From Benchmarking to Reasoning: A Dual-Aspect, Large-Scale Evaluation of LLMs on Vietnamese Legal Text
Summary: arXiv:2604.16270v1 Announce Type: cross
Abstract: The complexity of Vietnam’s legal texts presents a significant barrier to public access to justice. While Large Language Models (LLMs) offer a promising solution for legal text simplification, evaluating their true capabilities requires a multifaceted approach that goes beyond surface-level metrics. This paper introduces a comprehensive dual-aspect evaluation framework to address this need.
Evaluation Framework
Our evaluation framework is divided into two main components:
- Performance Benchmark: We establish a benchmark for four state-of-the-art large language models: GPT-4o, Claude 3 Opus, Gemini 1.5 Pro, and Grok-1. The benchmark focuses on three key dimensions:
- Accuracy: How accurately the models interpret and process legal text.
- Readability: The ease with which a legal text can be understood by the general public.
- Consistency: The reliability of the models in providing consistent outputs across similar legal texts.
Understanding the “Why”
To delve deeper into the performance scores, we conducted a large-scale error analysis on a curated dataset of 60 complex Vietnamese legal articles. This analysis employed a novel, expert-validated error typology, allowing us to understand the underlying reasons for the models’ performances.
Key Findings
Our findings unveiled a crucial trade-off among the models:
- Models like Grok-1 excelled in Readability and Consistency but compromised on fine-grained legal Accuracy.

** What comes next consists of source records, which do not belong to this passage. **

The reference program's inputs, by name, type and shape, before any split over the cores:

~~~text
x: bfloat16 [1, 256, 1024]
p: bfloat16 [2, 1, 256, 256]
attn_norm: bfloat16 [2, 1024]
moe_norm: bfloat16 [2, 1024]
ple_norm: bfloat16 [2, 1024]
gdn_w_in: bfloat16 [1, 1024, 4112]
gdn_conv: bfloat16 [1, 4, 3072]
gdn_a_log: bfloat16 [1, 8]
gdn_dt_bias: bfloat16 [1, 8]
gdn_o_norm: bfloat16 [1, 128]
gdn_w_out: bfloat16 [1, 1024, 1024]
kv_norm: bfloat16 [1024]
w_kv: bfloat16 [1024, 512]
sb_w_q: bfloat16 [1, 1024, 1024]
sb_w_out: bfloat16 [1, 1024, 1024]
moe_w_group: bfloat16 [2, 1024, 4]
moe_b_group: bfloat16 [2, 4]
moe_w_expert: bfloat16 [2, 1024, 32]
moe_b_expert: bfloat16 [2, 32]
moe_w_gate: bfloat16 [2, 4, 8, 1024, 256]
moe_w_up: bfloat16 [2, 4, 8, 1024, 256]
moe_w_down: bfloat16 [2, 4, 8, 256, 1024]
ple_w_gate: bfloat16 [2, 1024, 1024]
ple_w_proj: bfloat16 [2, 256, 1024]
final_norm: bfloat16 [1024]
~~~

- Conversely, Claude 3 Opus achieved high Accuracy scores but concealed a significant number of subtle yet critical reasoning errors.
Additionally, our error analysis identified two prevalent types of failures:
- Incorrect Example: Instances where the model provided legal interpretations or examples that were inaccurate or misleading.
- Misinterpretation: Cases where the model misinterpreted the legal context or nuances, leading to erroneous conclusions.
Conclusion
Our research confirms that the primary challenge for current LLMs in legal applications is not merely summarization but rather achieving controlled, accurate legal reasoning. By integrating a quantitative benchmark with a qualitative deep dive, our work offers a holistic and actionable assessment of LLMs for legal applications, paving the way for improvements in the accessibility of legal texts in Vietnam.